What is needed is a verbatim copy of each record below.

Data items
——
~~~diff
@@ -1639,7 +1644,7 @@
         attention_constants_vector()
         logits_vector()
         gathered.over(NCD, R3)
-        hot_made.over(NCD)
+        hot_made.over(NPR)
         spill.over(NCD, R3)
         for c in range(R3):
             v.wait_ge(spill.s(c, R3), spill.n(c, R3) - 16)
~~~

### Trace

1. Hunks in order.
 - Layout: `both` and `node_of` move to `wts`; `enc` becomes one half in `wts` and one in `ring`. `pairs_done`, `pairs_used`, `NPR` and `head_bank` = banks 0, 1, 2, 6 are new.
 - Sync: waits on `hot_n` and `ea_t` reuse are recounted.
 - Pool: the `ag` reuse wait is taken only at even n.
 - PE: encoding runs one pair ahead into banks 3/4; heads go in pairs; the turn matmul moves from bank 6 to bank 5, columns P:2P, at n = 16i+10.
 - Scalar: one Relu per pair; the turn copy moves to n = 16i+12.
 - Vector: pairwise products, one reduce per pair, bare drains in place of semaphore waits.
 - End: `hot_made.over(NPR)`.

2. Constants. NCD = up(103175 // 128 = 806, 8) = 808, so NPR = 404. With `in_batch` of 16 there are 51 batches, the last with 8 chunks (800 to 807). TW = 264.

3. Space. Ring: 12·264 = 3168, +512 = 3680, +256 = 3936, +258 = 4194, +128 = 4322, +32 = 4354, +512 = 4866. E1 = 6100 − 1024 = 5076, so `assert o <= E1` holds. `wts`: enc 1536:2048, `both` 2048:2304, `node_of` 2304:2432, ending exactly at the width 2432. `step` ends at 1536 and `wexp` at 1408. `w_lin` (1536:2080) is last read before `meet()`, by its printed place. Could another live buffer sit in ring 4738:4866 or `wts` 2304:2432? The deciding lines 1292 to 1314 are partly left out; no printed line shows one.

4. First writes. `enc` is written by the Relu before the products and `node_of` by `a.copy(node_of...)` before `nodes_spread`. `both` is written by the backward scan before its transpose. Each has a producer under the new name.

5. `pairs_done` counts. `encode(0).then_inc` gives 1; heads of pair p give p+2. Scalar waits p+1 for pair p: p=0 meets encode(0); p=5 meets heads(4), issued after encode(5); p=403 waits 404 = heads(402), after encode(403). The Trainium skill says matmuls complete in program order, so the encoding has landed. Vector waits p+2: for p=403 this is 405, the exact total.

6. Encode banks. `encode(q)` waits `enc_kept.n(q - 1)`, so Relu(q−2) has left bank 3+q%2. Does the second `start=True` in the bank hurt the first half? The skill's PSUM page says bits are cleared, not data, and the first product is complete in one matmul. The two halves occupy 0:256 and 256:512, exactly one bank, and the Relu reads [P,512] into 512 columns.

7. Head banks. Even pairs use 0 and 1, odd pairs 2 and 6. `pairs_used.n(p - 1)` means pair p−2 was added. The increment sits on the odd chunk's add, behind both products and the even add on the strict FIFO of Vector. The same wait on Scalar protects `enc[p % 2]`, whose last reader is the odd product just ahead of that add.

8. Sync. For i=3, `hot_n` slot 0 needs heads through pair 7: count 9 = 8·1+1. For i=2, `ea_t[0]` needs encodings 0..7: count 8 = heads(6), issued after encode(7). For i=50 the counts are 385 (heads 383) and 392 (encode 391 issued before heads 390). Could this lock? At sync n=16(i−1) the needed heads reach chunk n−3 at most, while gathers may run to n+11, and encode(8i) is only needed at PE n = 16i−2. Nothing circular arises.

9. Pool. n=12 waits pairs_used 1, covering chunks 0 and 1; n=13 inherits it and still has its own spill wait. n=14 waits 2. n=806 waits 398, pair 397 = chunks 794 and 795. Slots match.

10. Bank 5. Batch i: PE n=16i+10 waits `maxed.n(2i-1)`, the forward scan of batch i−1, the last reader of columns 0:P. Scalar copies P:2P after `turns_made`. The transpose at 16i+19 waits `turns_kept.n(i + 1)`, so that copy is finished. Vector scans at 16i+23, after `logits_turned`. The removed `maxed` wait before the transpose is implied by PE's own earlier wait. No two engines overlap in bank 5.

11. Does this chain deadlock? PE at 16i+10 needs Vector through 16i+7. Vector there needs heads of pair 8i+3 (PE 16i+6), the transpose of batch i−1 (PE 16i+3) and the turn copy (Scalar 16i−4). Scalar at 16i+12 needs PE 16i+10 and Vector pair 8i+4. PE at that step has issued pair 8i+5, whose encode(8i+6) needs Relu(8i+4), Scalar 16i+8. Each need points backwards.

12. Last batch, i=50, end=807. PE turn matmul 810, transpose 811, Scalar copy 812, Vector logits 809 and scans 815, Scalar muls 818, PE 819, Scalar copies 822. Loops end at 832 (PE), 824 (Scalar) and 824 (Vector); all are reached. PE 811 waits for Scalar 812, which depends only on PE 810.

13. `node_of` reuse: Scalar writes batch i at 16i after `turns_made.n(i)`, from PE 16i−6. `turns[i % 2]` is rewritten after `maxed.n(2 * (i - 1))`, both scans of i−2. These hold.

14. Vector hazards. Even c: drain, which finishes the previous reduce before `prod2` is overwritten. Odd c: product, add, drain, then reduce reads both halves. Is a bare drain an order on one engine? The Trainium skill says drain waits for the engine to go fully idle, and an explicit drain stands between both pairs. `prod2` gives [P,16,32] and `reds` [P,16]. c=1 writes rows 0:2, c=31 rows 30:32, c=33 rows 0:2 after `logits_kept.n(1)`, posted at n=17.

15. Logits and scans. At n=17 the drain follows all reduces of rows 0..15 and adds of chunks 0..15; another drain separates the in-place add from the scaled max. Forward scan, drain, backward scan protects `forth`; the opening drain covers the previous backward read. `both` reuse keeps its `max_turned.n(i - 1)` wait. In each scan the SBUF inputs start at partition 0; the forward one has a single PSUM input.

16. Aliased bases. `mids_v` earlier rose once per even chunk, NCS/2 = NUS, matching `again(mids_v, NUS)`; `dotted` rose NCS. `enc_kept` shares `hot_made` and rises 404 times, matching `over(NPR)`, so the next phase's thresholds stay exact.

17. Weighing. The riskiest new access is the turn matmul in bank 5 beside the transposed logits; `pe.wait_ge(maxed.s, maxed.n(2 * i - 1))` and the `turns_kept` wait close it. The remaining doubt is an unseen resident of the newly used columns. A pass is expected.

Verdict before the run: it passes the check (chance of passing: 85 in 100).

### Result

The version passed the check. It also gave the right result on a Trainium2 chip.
——
- Written response -
~~~diff
@@ -1639,7 +1644,7 @@
         attention_constants_vector()
         logits_vector()
         gathered.over(NCD, R3)
-        hot_made.over(NCD)
+        hot_made.over(NPR)
         spill.over(NCD, R3)
         for c in range(R3):
             v.wait_ge(spill.s(c, R3), spill.n(c, R3) - 16)
~~~

### Trace

1. Hunks in order.
 - Layout: `both` and `node_of` move to `wts`; `enc` becomes one half in `wts` and one in `ring`. `pairs_done`, `pairs_used`, `NPR` and `head_bank` = banks 0, 1, 2, 6 are new.
 - Sync: waits on `hot_n` and `ea_t` reuse are recounted.
 - Pool: the `ag` reuse wait is taken only at even n.
 - PE: encoding runs one pair ahead into banks 3/4; heads go in pairs; the turn matmul moves from bank 6 to bank 5, columns P:2P, at n = 16i+10.
 - Scalar: one Relu per pair; the turn copy moves to n = 16i+12.
 - Vector: pairwise products, one reduce per pair, bare drains in place of semaphore waits.
 - End: `hot_made.over(NPR)`.

2. Constants. NCD = up(103175 // 128 = 806, 8) = 808, so NPR = 404. With `in_batch` of 16 there are 51 batches, the last with 8 chunks (800 to 807). TW = 264.

3. Space. Ring: 12·264 = 3168, +512 = 3680, +256 = 3936, +258 = 4194, +128 = 4322, +32 = 4354, +512 = 4866. E1 = 6100 − 1024 = 5076, so `assert o <= E1` holds. `wts`: enc 1536:2048, `both` 2048:2304, `node_of` 2304:2432, ending exactly at the width 2432. `step` ends at 1536 and `wexp` at 1408. `w_lin` (1536:2080) is last read before `meet()`, by its printed place. Could another live buffer sit in ring 4738:4866 or `wts` 2304:2432? The deciding lines 1292 to 1314 are partly left out; no printed line shows one.

4. First writes. `enc` is written by the Relu before the products and `node_of` by `a.copy(node_of...)` before `nodes_spread`. `both` is written by the backward scan before its transpose. Each has a producer under the new name.

5. `pairs_done` counts. `encode(0).then_inc` gives 1; heads of pair p give p+2. Scalar waits p+1 for pair p: p=0 meets encode(0); p=5 meets heads(4), issued after encode(5); p=403 waits 404 = heads(402), after encode(403). The Trainium skill says matmuls complete in program order, so the encoding has landed. Vector waits p+2: for p=403 this is 405, the exact total.

6. Encode banks. `encode(q)` waits `enc_kept.n(q - 1)`, so Relu(q−2) has left bank 3+q%2. Does the second `start=True` in the bank hurt the first half? The skill's PSUM page says bits are cleared, not data, and the first product is complete in one matmul. The two halves occupy 0:256 and 256:512, exactly one bank, and the Relu reads [P,512] into 512 columns.

7. Head banks. Even pairs use 0 and 1, odd pairs 2 and 6. `pairs_used.n(p - 1)` means pair p−2 was added. The increment sits on the odd chunk's add, behind both products and the even add on the strict FIFO of Vector. The same wait on Scalar protects `enc[p % 2]`, whose last reader is the odd product just ahead of that add.

8. Sync. For i=3, `hot_n` slot 0 needs heads through pair 7: count 9 = 8·1+1. For i=2, `ea_t[0]` needs encodings 0..7: count 8 = heads(6), issued after encode(7). For i=50 the counts are 385 (heads 383) and 392 (encode 391 issued before heads 390). Could this lock? At sync n=16(i−1) the needed heads reach chunk n−3 at most, while gathers may run to n+11, and encode(8i) is only needed at PE n = 16i−2. Nothing circular arises.

9. Pool. n=12 waits pairs_used 1, covering chunks 0 and 1; n=13 inherits it and still has its own spill wait. n=14 waits 2. n=806 waits 398, pair 397 = chunks 794 and 795. Slots match.

10. Bank 5. Batch i: PE n=16i+10 waits `maxed.n(2i-1)`, the forward scan of batch i−1, the last reader of columns 0:P. Scalar copies P:2P after `turns_made`. The transpose at 16i+19 waits `turns_kept.n(i + 1)`, so that copy is finished. Vector scans at 16i+23, after `logits_turned`. The removed `maxed` wait before the transpose is implied by PE's own earlier wait. No two engines overlap in bank 5.

11. Does this chain deadlock? PE at 16i+10 needs Vector through 16i+7. Vector there needs heads of pair 8i+3 (PE 16i+6), the transpose of batch i−1 (PE 16i+3) and the turn copy (Scalar 16i−4). Scalar at 16i+12 needs PE 16i+10 and Vector pair 8i+4. PE at that step has issued pair 8i+5, whose encode(8i+6) needs Relu(8i+4), Scalar 16i+8. Each need points backwards.

12. Last batch, i=50, end=807. PE turn matmul 810, transpose 811, Scalar copy 812, Vector logits 809 and scans 815, Scalar muls 818, PE 819, Scalar copies 822. Loops end at 832 (PE), 824 (Scalar) and 824 (Vector); all are reached. PE 811 waits for Scalar 812, which depends only on PE 810.

13. `node_of` reuse: Scalar writes batch i at 16i after `turns_made.n(i)`, from PE 16i−6. `turns[i % 2]` is rewritten after `maxed.n(2 * (i - 1))`, both scans of i−2. These hold.

14. Vector hazards. Even c: drain, which finishes the previous reduce before `prod2` is overwritten. Odd c: product, add, drain, then reduce reads both halves. Is a bare drain an order on one engine? The Trainium skill says drain waits for the engine to go fully idle, and an explicit drain stands between both pairs. `prod2` gives [P,16,32] and `reds` [P,16]. c=1 writes rows 0:2, c=31 rows 30:32, c=33 rows 0:2 after `logits_kept.n(1)`, posted at n=17.

15. Logits and scans. At n=17 the drain follows all reduces of rows 0..15 and adds of chunks 0..15; another drain separates the in-place add from the scaled max. Forward scan, drain, backward scan protects `forth`; the opening drain covers the previous backward read. `both` reuse keeps its `max_turned.n(i - 1)` wait. In each scan the SBUF inputs start at partition 0; the forward one has a single PSUM input.

16. Aliased bases. `mids_v` earlier rose once per even chunk, NCS/2 = NUS, matching `again(mids_v, NUS)`; `dotted` rose NCS. `enc_kept` shares `hot_made` and rises 404 times, matching `over(NPR)`, so the next phase's thresholds stay exact.

17. Weighing. The riskiest new access is the turn matmul in bank 5 beside the transposed logits; `pe.wait_ge(maxed.s, maxed.n(2 * i - 1))` and the `turns_kept` wait close it. The remaining doubt is an unseen resident of the newly used columns. A pass is expected.

Verdict before the run: it passes the check (chance of passing: 85 in 100).

### Result

The version passed the check. It also gave the right result on a Trainium2 chip.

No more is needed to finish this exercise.